Hey Guys,
I understand there’s a specific “why didnt you just adopt LWJGL you bums” thread out there but I can’t find it so let me address a few things here.
(1) On Directions and Roadmaps
The good news is that the Game Technology Group is here, its funded and we can finally start doing thing for you guys with the support of Sun management. Thats a HUGE step forward. This company which still fundementally thinks of itself as a server hardware company has finally recognized some of the importance of you guys to its future.
The bad news. As you know, times are tight everywhere and even this showing of support isn’t the easiest thing to get in a world of competing resource requests. We aren’t a big group. Furthermore for exactly the reasons you guys laid out, that Sun’s primary vision and only revenue source in all this is on the server side, means ever justifying a big client-tech group is going to be
very difficult.
Thats why we did it this way and why we need you. If we all pull together this train is going uphill. If not, it won’t.

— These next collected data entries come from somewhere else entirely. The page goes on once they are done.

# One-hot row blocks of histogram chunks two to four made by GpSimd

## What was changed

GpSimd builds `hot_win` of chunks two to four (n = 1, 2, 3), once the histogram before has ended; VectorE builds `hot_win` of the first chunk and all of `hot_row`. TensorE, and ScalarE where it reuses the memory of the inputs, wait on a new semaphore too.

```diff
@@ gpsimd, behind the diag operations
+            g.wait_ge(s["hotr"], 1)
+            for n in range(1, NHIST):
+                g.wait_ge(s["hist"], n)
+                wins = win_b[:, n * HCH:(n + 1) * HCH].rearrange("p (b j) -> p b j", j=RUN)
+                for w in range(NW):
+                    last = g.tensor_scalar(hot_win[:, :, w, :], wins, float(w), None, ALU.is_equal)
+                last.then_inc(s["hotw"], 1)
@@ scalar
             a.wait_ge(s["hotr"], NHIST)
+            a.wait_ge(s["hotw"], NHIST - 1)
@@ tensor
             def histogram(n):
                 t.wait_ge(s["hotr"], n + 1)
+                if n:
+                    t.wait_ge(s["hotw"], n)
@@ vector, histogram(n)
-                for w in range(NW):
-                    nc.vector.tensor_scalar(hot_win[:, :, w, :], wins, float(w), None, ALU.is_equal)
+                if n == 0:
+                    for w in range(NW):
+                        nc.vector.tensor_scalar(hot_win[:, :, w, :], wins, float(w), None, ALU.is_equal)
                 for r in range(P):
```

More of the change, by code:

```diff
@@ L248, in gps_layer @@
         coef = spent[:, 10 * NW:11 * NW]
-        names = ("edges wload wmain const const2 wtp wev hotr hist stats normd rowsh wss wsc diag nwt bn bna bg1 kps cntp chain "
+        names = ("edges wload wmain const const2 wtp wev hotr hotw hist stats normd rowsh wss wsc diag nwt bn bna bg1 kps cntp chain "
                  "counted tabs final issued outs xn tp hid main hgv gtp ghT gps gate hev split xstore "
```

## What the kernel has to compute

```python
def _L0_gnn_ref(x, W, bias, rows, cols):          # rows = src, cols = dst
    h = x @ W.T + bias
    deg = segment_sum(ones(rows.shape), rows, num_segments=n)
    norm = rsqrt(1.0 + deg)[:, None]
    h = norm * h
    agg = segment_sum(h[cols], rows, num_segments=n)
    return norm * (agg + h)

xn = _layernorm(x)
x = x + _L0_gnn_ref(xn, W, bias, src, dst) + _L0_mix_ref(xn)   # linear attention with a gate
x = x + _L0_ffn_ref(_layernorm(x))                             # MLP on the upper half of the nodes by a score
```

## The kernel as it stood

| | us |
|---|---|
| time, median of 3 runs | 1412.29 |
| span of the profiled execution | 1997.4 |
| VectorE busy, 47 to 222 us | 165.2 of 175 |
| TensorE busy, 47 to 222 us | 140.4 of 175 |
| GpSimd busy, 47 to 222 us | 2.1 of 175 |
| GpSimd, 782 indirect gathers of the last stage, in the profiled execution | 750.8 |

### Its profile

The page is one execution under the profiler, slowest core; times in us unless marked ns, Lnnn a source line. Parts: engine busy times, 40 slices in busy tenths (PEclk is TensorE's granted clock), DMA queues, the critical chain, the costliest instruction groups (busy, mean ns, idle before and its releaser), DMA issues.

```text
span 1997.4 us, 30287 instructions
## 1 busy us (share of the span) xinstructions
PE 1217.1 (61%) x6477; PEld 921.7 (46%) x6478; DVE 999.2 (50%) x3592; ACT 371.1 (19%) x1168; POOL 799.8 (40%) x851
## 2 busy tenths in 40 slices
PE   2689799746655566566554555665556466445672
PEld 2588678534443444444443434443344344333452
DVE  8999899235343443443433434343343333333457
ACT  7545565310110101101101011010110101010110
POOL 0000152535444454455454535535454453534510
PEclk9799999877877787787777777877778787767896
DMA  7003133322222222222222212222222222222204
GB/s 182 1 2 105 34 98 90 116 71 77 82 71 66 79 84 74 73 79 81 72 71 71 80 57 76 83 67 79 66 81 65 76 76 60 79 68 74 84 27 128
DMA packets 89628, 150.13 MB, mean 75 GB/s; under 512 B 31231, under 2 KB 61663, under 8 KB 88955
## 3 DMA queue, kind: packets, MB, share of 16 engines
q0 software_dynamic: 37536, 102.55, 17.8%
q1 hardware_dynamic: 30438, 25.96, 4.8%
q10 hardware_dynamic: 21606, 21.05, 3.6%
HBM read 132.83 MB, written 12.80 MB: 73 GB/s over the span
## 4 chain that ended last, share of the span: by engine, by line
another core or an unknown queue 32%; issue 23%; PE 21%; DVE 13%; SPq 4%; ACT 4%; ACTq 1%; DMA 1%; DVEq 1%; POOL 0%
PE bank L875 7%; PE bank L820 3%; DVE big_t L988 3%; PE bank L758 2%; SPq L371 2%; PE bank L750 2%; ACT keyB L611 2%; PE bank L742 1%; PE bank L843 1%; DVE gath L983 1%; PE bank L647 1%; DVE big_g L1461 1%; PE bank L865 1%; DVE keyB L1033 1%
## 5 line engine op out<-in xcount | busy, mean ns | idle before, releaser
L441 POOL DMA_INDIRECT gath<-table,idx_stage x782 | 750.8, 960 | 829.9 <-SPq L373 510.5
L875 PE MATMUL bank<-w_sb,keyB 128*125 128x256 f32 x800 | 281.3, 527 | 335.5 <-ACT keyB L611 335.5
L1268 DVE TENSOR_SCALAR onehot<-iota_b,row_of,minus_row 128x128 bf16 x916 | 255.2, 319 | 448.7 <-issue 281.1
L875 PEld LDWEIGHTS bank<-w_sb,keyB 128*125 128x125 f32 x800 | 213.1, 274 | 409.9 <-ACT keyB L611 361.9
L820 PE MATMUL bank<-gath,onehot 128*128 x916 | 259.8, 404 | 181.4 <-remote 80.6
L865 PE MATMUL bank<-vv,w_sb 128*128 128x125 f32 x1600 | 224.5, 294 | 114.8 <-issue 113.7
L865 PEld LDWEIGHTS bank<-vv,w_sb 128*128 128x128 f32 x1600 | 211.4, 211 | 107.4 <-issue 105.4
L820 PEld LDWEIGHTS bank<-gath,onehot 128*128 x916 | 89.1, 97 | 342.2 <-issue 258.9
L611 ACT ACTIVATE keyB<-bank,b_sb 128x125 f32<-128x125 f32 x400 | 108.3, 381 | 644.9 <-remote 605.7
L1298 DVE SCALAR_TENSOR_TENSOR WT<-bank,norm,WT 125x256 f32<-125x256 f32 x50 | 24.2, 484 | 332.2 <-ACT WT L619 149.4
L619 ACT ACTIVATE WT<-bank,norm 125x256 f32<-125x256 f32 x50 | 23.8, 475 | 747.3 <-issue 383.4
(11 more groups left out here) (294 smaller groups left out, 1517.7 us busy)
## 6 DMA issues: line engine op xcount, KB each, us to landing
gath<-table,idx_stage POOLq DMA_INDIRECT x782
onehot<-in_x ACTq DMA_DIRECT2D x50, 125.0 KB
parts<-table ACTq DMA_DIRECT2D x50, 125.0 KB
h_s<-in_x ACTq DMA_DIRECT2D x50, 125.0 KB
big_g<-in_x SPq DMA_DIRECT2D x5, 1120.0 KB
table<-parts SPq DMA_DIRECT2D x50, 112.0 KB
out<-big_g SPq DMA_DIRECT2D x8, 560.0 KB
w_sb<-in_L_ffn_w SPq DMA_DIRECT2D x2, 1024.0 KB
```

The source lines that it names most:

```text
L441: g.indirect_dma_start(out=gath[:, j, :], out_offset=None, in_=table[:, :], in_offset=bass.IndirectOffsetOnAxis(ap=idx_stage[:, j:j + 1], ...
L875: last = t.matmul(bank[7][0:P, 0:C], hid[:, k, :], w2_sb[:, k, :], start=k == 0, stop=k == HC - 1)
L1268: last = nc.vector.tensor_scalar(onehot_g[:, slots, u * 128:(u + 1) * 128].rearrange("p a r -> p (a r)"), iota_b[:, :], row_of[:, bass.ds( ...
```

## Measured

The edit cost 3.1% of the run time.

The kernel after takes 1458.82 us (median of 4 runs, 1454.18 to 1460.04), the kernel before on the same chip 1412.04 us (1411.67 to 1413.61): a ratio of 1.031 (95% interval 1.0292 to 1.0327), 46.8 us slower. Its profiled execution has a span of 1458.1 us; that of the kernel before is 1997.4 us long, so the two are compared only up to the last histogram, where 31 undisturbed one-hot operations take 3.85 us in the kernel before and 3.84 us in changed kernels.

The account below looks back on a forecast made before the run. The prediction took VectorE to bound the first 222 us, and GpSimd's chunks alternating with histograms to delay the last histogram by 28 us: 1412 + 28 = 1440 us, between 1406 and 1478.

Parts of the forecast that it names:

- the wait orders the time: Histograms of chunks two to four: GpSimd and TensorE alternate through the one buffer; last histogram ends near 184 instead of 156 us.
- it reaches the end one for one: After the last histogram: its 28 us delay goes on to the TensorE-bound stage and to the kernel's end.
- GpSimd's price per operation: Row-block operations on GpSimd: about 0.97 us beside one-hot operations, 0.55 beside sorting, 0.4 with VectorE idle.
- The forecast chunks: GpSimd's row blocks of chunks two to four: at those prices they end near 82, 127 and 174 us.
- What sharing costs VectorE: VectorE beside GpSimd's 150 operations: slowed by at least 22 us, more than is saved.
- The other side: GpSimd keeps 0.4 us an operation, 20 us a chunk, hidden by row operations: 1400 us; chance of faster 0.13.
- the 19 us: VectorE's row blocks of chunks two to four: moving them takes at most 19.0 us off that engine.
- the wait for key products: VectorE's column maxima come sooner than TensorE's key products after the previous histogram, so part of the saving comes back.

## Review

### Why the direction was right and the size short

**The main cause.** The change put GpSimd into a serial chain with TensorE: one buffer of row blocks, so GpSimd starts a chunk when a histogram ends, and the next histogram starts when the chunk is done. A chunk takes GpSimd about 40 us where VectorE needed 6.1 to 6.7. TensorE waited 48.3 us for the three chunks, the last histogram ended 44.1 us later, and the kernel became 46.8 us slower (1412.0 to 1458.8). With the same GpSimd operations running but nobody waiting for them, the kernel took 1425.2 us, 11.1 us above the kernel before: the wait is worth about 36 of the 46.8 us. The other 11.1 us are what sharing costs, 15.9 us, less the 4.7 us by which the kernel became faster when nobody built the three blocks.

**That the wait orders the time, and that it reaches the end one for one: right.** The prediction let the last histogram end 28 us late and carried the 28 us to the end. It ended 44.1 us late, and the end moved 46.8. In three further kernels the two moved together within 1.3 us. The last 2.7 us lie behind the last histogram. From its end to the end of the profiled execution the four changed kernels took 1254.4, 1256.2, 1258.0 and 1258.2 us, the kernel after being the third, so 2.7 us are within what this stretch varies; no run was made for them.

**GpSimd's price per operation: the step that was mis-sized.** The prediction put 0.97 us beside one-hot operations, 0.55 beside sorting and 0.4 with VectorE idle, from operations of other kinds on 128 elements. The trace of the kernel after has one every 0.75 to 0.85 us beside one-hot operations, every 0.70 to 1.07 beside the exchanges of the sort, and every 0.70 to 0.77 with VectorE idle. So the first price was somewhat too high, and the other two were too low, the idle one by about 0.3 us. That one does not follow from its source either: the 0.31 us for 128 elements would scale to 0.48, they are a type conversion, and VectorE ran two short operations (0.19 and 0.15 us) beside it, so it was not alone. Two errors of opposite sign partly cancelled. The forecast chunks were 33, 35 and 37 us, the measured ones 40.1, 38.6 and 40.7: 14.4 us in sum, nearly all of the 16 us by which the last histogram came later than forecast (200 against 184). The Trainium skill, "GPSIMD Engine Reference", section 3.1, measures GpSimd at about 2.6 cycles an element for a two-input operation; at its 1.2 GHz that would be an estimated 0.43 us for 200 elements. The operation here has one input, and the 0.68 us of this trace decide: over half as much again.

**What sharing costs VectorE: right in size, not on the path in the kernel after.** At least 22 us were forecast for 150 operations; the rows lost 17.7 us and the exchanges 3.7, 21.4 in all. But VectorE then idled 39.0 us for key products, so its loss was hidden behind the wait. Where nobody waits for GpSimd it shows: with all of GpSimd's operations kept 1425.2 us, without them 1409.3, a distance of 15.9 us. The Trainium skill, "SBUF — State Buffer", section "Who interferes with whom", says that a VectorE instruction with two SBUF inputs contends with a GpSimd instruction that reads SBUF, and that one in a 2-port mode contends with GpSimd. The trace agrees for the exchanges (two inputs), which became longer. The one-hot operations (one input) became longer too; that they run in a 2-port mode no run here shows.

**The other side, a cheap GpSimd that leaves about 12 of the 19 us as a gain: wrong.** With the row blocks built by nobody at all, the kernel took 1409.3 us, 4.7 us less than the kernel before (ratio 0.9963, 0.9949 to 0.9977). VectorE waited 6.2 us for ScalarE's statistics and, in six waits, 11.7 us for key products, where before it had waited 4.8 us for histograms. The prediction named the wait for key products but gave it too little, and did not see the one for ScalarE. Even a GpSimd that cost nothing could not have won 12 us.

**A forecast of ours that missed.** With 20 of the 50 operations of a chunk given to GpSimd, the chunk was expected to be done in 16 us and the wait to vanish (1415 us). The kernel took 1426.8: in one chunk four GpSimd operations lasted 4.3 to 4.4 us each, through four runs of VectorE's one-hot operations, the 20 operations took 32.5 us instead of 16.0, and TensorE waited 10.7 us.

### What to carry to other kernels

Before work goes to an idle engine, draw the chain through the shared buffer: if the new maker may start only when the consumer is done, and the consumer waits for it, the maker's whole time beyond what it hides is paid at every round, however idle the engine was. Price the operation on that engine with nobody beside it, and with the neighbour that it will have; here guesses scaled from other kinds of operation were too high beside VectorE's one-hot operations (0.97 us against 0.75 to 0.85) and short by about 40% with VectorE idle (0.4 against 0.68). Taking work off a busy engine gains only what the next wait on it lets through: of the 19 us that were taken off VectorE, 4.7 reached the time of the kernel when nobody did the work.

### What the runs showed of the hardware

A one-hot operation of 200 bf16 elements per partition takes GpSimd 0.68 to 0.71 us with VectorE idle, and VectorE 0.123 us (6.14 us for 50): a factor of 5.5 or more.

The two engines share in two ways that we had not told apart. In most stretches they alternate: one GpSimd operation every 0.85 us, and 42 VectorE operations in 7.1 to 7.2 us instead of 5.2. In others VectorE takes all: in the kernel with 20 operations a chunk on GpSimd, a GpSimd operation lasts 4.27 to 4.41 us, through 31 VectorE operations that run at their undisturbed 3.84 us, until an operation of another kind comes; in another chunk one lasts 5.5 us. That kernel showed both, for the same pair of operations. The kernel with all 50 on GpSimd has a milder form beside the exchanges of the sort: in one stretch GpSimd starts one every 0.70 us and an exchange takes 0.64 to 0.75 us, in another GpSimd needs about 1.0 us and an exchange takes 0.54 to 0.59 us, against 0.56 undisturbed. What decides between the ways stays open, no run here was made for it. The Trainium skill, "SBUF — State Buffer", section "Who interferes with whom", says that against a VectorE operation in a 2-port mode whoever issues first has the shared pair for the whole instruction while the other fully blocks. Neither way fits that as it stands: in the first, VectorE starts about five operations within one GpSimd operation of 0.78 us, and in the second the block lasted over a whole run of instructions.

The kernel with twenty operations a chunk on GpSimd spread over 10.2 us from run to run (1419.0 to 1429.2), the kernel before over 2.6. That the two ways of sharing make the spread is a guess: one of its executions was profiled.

Finally we purposefully have NOT laid out a very detailed roadmap yet because we need to be smart and address the needs of our developers not some roadmap made in a vaccuum. There were a handful of technologies we knew were basic and needed. We did our best to deliver those in JOAL/JOGL/JInput. Beyond that we need the help of the game industry, which includes all of you, to understand where we can best focus next.
Again as one of you pointed out we are small and have to make up in nimbleness what we don’t have in brute force.
Given that, as we make plans, we’ll do our best to keep you as informed and invovled as we can.
(2) On JOGL and LWJGL
First off, let me tell you that LWJGL has been extremely important. The fact that you guys went out and did something yourselves was proof of a need that management couldn’t dismiss or ignore. You did some far ranging and critical stuff in LWJGL that served as proof of concepts and helps us illustrated why some heretical ideas are nontheless vitally good ones. (ex. breaking the hard tie btw AWT and the 3D render library.)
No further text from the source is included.